Just days after a Georgian military offensive into the breakaway republic South Ossetia prompted Russia to send troops into Georgia, Tolgfors continued to assert that the new defence plan would be ready this autumn.

But the prolonged presence of Russian troops on Georgian territory has caused Tolgfors and others involved in the defence planning process to reassess the future of Sweden's military.

The defence minister now says that past reports submitted last December and June by the government's commission on defence will be given a new supplement to be prepared by the government and the Armed Forces.

While Sweden has 30,000 active duty troops, a decision taken earlier in the decade to scrap many of the resources needed for mobilization means that it would currently take one year to mobilize 10,000 Swedish ground troops, according to SvD.

The speed at which Russia was able to mobilize its troops for the Georgia campaign gave Tolgfors and others in Sweden's defence establishment pause.

“We saw in Georgia that it wasn't huge forces, a few tens of thousands of men at its peak on the Russian side. However, it happened very fast – and Sweden's military hasn't been under political control in that way previously,” said Tolgfors to SvD.

“What we see in Georgia is that speed is a deciding factor.

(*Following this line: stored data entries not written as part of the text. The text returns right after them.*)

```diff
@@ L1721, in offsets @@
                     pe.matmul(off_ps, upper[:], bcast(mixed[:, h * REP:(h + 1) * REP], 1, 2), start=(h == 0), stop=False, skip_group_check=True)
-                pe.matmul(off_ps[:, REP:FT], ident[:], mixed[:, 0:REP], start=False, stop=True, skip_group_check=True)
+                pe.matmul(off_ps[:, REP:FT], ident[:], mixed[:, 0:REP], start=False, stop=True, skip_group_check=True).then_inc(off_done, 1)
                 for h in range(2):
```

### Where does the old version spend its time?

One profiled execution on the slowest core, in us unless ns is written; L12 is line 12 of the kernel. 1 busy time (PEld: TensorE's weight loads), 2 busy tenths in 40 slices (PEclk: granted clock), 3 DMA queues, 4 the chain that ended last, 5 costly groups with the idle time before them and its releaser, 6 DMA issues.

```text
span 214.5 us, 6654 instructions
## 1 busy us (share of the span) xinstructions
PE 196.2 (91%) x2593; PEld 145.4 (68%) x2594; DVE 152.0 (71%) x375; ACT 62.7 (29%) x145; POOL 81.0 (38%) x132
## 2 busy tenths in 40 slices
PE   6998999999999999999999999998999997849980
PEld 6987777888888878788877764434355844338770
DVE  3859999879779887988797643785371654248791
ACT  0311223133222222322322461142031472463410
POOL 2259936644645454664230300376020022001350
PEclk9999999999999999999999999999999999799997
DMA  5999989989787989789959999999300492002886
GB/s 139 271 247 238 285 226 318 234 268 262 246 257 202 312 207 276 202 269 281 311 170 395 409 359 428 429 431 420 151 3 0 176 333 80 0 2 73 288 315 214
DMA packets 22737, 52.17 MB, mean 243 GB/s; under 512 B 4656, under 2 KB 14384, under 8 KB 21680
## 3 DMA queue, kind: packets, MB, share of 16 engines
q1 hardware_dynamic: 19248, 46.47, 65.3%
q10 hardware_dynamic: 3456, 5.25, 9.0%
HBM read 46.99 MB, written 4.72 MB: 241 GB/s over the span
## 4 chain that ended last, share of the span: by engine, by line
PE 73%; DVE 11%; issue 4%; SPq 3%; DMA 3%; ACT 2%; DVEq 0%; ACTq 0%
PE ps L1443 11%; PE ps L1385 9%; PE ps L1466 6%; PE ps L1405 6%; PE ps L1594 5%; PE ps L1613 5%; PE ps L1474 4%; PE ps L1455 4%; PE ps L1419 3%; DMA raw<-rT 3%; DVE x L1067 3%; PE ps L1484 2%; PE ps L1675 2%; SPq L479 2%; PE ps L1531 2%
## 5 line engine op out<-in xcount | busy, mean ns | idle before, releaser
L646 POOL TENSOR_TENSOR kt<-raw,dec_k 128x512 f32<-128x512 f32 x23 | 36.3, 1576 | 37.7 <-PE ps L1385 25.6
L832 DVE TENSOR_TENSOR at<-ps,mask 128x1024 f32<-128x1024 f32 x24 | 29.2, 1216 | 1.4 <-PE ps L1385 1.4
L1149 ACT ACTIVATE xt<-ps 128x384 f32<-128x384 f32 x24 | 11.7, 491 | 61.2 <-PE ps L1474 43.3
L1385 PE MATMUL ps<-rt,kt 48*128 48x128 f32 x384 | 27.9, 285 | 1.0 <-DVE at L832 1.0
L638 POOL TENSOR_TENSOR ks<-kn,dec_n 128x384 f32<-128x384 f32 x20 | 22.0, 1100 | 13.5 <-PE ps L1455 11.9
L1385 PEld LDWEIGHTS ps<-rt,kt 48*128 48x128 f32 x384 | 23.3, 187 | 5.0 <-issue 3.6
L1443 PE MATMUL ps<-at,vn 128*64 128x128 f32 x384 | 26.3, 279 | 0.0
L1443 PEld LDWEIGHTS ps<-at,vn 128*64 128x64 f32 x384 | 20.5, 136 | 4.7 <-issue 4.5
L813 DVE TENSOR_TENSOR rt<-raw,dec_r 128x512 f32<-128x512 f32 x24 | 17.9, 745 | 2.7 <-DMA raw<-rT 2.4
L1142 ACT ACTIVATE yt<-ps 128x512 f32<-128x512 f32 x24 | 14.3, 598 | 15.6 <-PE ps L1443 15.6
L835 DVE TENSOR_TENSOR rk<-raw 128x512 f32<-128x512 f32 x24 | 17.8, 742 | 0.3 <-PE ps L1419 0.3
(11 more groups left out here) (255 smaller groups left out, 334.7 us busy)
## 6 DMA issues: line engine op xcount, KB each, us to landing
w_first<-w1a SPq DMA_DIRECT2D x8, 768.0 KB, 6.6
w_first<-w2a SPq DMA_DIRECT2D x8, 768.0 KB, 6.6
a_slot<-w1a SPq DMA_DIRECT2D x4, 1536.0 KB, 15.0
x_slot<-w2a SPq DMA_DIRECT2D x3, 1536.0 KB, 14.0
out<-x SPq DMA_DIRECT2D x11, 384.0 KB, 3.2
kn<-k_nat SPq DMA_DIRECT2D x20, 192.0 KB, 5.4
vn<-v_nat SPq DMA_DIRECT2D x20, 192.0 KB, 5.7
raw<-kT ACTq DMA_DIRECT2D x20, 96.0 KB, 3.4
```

It wasn't a large force, but rather that Russia has committed to rapidly mobilized and accessible units.”

While the government has said previously that it wants to trim defence expenditures by nearly 2 billion kronor ($297 million) over the next three years, Tolgfors offered little information on how the new defence policy assessment would affect any eventual funding.

“I won't comment on how the funding will look. On the other hand, it is important to take a look at resource utilization,” he told the paper.